Когда ехали мимо Абиссинских бугров, которые без Данька снова станут теперь обожженным и рыжим приютом вихрей, Лукьян заплакал потихоньку, а Данько замурлыкал песенку без слов.
Прощайте, Абиссинские бугры, не слыхать вам больше душевного смеха Мальвы Кожушной, у которой была тут вотчинка, пока Андриан копал колодцы в дальних степных селах. А как он захворал чахоткой, эта десятина, разумеется, вместе с Мальвой, перешла на попечение Данька. И вот сейчас в зарослях татарника, только-только заигравшего малиново своими цветами, пасся стреноженный Андрианов конь, а на самой макушке Мальва жала плохонькую перестоявшуюся ржицу, о которой совсем было запамятовала, зачастив в коммуну.
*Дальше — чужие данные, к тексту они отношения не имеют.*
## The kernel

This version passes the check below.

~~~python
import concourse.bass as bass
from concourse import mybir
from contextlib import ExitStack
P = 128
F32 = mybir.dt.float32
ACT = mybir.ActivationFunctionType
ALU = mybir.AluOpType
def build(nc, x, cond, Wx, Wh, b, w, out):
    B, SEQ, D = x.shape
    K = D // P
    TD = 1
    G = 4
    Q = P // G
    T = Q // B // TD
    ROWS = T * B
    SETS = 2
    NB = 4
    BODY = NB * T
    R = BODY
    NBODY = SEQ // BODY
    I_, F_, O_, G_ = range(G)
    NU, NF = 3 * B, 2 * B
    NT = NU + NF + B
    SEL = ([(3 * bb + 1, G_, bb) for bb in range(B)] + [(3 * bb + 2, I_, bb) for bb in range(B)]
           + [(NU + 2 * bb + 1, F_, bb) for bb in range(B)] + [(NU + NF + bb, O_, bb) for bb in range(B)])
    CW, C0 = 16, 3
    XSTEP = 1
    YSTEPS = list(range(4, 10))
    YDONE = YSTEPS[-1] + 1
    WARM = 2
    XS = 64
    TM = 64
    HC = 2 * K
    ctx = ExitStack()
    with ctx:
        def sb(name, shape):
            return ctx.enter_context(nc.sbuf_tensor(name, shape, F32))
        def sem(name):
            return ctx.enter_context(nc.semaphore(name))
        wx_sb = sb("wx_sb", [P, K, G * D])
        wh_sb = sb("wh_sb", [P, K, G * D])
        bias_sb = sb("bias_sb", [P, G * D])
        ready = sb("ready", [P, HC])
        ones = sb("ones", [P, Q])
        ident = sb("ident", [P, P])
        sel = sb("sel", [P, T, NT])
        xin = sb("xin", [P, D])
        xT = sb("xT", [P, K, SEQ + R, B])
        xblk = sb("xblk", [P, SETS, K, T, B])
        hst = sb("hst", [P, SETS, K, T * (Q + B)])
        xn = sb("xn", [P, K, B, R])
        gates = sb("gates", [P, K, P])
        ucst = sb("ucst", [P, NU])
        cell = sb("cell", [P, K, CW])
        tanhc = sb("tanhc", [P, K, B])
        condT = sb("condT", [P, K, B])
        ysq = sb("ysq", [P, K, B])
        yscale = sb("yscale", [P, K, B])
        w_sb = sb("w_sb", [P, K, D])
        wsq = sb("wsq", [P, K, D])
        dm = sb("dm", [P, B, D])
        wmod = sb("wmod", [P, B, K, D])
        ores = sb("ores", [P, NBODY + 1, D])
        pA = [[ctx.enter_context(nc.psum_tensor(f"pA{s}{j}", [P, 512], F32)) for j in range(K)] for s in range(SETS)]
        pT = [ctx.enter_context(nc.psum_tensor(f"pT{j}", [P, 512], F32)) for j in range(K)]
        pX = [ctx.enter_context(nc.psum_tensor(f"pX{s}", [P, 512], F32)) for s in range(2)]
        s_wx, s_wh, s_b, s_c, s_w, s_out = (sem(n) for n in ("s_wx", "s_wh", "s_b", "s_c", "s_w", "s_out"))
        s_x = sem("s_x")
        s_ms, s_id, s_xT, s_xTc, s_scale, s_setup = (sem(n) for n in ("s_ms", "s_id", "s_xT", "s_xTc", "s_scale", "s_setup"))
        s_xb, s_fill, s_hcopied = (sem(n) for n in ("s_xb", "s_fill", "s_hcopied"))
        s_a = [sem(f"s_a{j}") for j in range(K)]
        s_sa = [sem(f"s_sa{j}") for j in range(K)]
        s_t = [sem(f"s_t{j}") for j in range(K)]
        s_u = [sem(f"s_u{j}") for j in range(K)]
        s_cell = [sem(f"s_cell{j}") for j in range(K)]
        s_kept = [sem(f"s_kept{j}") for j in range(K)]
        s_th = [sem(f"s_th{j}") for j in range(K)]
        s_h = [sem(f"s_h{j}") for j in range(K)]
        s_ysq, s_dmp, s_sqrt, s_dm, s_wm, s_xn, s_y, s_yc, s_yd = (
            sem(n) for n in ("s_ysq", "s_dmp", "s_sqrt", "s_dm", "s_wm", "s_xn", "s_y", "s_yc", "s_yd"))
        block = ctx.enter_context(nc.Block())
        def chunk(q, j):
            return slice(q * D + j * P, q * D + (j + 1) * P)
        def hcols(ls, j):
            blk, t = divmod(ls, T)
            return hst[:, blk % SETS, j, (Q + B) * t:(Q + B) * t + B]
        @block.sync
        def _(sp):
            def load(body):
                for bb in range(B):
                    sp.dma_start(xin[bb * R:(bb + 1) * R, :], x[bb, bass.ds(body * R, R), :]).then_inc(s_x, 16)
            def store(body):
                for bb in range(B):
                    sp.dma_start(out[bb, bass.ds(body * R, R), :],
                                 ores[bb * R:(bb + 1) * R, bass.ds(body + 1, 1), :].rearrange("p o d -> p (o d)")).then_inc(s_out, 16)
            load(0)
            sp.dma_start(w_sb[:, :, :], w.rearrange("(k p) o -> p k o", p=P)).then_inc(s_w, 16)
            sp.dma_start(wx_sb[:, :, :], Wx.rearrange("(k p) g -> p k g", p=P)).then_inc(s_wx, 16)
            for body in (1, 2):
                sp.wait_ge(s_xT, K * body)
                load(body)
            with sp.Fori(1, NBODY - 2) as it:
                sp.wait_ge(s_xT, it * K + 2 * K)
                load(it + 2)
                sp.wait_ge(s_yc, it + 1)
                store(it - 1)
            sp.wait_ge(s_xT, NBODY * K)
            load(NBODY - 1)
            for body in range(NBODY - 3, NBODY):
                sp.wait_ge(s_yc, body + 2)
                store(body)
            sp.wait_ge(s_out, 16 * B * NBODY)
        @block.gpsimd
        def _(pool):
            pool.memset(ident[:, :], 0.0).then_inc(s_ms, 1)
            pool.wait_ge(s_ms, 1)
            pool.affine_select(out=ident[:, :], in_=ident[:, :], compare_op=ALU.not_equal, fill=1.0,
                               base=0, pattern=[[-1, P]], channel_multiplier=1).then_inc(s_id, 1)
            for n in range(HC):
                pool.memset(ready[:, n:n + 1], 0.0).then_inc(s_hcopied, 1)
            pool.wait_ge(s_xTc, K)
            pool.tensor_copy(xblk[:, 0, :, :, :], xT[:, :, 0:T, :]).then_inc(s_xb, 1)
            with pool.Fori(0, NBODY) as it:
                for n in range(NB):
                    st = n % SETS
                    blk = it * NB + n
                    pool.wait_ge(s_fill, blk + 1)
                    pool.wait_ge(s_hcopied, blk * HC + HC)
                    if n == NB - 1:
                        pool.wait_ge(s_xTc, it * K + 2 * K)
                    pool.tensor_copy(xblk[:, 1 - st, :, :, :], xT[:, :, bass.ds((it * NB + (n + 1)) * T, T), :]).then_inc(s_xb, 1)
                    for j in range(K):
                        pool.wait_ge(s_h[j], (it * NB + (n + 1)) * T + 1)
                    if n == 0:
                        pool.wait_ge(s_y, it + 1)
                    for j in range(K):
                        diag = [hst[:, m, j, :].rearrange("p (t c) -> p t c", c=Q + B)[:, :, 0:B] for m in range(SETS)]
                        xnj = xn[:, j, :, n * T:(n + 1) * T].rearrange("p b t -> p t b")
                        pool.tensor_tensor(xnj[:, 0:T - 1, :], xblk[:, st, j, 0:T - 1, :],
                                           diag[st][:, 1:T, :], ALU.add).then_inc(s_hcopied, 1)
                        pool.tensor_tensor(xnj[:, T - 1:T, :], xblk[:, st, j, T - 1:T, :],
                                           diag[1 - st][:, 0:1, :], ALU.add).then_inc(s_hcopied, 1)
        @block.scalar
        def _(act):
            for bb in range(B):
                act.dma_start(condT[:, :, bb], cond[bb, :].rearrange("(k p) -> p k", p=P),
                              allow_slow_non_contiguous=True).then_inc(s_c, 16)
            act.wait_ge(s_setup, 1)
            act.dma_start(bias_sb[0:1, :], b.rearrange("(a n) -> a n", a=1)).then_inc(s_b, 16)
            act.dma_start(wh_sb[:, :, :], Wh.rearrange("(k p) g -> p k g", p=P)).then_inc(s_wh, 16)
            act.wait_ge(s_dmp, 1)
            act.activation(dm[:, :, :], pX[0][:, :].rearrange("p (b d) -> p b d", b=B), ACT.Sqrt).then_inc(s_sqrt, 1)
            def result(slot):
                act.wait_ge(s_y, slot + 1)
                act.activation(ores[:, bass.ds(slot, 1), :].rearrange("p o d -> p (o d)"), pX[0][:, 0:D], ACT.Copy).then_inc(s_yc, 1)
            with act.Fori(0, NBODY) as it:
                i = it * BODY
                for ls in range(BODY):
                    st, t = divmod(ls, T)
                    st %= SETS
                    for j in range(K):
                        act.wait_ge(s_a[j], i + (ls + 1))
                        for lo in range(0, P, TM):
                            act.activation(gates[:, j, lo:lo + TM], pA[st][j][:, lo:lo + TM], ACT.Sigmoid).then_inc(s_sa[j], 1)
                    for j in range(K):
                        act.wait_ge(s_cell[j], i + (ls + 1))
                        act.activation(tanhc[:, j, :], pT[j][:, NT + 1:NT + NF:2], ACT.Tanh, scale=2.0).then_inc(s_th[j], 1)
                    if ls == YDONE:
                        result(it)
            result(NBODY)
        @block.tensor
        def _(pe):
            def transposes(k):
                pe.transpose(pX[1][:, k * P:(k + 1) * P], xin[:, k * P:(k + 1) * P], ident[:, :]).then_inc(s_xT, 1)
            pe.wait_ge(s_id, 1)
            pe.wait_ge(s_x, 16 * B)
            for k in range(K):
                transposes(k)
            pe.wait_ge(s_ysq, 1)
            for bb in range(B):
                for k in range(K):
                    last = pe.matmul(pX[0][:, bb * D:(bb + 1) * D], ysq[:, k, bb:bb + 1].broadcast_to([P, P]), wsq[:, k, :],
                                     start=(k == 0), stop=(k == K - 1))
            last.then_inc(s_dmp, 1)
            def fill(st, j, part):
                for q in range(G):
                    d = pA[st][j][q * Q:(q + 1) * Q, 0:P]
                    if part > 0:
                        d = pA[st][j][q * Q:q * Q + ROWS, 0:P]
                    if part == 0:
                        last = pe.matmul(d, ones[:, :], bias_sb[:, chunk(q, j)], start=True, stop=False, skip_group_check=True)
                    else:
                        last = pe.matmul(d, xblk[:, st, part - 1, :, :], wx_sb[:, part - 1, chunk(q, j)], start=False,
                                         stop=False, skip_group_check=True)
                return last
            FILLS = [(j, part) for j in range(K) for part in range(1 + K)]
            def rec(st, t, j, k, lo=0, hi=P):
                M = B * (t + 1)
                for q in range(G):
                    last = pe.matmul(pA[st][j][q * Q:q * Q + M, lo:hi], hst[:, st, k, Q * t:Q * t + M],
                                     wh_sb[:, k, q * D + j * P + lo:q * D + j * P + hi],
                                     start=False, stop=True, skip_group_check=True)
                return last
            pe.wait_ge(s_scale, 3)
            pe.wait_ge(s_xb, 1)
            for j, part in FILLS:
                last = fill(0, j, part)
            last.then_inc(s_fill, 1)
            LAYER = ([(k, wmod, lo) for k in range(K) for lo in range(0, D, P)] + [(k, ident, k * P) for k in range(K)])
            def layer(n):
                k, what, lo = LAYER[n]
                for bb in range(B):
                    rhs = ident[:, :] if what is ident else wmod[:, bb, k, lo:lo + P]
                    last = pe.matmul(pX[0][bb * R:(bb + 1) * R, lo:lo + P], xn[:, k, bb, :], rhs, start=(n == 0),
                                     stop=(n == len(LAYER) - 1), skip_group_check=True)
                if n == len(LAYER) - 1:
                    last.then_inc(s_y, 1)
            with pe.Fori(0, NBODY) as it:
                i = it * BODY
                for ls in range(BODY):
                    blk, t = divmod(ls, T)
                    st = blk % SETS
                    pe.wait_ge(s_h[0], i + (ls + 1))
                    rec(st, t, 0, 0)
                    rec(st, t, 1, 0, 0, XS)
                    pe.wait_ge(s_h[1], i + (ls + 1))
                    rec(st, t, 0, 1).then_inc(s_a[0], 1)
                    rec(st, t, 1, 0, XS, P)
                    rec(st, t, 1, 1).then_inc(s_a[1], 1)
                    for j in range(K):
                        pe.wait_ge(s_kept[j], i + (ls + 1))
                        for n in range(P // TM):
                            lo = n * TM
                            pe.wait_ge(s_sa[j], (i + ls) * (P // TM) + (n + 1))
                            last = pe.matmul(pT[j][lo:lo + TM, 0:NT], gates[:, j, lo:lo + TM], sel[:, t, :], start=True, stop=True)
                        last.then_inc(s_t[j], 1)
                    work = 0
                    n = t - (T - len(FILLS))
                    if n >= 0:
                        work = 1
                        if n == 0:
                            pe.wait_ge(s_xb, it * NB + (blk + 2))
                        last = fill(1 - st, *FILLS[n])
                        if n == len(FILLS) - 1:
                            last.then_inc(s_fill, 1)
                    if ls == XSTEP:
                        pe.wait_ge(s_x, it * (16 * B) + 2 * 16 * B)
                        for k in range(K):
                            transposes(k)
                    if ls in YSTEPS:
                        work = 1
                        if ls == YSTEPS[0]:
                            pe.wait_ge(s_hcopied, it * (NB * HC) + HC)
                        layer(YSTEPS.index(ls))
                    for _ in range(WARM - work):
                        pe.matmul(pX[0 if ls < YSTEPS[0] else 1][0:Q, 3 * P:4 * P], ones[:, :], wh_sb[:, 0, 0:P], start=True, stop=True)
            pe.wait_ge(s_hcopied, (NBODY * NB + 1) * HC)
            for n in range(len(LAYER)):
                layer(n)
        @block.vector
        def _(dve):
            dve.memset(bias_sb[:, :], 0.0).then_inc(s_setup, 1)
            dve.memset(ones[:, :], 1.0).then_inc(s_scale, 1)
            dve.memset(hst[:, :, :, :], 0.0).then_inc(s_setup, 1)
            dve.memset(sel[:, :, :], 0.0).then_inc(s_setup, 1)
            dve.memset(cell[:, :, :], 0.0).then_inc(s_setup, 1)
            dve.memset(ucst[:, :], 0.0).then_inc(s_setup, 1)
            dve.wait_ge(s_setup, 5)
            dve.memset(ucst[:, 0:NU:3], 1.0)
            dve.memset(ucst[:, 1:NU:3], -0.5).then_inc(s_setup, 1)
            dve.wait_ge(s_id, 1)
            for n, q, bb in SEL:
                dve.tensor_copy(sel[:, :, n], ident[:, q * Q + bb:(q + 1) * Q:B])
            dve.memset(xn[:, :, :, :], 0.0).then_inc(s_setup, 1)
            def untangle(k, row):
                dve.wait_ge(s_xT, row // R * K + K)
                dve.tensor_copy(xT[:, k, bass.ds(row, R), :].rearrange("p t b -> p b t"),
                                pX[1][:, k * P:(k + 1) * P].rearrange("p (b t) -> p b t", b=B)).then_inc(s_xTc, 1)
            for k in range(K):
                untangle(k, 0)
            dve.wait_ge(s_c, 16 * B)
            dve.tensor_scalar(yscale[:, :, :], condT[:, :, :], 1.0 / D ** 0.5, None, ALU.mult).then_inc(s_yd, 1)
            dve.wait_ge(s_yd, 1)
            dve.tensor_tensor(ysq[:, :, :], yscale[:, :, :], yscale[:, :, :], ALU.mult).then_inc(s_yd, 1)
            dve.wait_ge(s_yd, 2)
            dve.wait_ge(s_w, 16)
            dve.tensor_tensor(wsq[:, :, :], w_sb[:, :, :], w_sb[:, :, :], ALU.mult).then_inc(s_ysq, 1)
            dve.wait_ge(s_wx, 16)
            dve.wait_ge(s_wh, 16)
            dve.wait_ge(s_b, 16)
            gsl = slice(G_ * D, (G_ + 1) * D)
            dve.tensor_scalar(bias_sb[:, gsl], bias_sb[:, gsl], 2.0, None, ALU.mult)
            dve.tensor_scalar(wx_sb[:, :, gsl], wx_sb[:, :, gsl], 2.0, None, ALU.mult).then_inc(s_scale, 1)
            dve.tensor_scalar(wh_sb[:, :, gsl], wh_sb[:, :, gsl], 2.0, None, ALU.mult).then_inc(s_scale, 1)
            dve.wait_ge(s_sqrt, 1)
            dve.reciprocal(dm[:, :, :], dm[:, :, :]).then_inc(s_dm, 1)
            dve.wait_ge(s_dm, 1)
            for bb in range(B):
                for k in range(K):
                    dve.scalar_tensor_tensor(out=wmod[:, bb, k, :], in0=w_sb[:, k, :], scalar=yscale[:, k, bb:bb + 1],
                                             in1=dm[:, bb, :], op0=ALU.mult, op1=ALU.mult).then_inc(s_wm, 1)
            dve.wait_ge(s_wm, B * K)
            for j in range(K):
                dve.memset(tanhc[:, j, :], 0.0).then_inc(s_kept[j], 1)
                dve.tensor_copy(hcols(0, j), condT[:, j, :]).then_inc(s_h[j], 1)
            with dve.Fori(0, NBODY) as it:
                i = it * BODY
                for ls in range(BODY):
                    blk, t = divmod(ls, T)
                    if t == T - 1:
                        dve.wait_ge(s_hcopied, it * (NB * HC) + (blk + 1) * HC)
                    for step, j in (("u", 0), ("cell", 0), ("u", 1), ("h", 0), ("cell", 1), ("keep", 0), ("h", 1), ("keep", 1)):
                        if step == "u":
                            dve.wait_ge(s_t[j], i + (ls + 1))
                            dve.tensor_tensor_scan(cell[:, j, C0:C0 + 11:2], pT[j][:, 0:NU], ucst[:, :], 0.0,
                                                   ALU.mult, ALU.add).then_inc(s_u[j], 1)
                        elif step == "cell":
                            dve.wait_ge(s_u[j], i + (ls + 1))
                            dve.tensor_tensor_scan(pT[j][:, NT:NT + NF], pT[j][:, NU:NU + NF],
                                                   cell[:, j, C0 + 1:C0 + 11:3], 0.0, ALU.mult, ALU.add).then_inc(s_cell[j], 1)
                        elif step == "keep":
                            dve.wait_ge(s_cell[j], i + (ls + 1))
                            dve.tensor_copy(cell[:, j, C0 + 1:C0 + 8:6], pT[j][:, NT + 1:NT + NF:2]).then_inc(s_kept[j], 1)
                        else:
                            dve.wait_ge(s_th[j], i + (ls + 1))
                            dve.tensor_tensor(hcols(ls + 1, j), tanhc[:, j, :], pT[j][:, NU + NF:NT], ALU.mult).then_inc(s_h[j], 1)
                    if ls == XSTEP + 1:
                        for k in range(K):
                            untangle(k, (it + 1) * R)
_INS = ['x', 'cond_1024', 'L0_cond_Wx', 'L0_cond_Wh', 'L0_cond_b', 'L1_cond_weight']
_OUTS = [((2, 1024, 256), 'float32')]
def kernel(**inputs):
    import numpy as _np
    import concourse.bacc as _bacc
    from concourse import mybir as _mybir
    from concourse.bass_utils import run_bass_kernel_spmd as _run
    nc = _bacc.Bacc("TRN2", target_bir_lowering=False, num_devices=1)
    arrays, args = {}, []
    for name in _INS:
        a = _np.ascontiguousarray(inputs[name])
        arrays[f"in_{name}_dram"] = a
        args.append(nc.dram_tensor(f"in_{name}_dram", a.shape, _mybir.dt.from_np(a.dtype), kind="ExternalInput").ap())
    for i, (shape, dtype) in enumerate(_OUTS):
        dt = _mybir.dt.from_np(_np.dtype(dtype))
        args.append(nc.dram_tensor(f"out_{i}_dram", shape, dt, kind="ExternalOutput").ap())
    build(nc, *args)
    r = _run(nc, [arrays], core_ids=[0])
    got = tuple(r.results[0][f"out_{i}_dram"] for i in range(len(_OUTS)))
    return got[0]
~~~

Увидев Соколюков на сундуке и в сопровождении конвоя, она в первую минуту едва не расхохоталась – что еще за напасть! – но, узнав Македонского в бричке и с маузером, так и замерла. Она не была на поминках у Соколюков – покойница мать их до самой смерти враждовала с Мальвой из-за сына, – но накануне похорон Данько обещал помочь убрать Мальвину десятинку, которая не столько давала хлеба, сколько воли Мальве. «Куда, Мальва?» – «На свою десятину…» Не одну ночку гордый Андрианов конь бился тут с изможденными клячами Данька, которых стреноживали на ночь, чтобы меньше глядели на небо, а паслись бы на ничейном косогоре. И вот диво: узнав их теперь, конь поднял голову и прощально заржал, будто не держал на них никакого зла. А Мальва так и осталась стоять сама не своя, не подала Соколюкам никакого знака. А что ежели они ночью убили кого-нибудь из вавилонских богачей ради этого сундука, на котором сидят? Предположения носились у Мальвы в голове роем. Она знала о страсти Данька к чужим лошадям, а в ком сидит одна болячка, может быть и другая, еще страшнее. Ей хватало своей дурной славы, чтоб лезть еще и в ихнюю. И она притворилась, что знать не знает никаких Соколюков, и принялась дожинать полосу, срезая поникшие колосья не высоко, как прежде, а у самой земли.
Лукьян покосился на брата, тот вдруг умолк, и только внутри у него все кипело. Ведь не так давно лежали они с Мальвой вдвоем, усталые, на возу, лошади грызлись в татарнике, а Чумацкий шлях, все еще как будто усыпанный солью, звал их в странствия…
Между тем Андрианов конь прыгал-прыгал в бурьяне, да и забрался к Соколюкам в овес. Данько словно озверел, вскочил:
– Убери коня, в три души мать!.. Это кричало в нем другое…
Не сел, пока Мальва не пошла выводить коня из потравы. Она взяла его за повод и повела межой на свою десятину. А Данько, только усевшись снова на сундук, проговорил через едва сдерживаемые рыдания:
– Ставлю на Мальве крест отныне и до гроба…
– Тот не пес, кто откажет суке, – улыбнулся Лукьян.
– Вот! – И Данько положил крест на грудь.
А конь погрустил на десятине и снова засеменил в овес. Не прыгал, хитрил, чтобы не увидели его с дороги.
Но Данько не стал больше трогать жницу, все равно не услыхала бы его издали, и конь привольно пасся в овсе, пока не скрылся с глаз. Не так жаль того, что съест, как того, что потопчет. На том вроде все и сошлось: Мальва по-прежнему кланялась ржице да в белом овсе снова прыгал конь.
– Теперь вся надежда на Фабиана… – тихо, только для брата сказал Лукьян.
– На козла? – думая о своем, отозвался Данько.
– Зачем же? На самого Левка Хороброго…
Данько рассмеялся, насторожив этим Македонского. Те, кто норовит сбежать, всегда выдают себя за легкомысленных. А то с чего бы смеяться?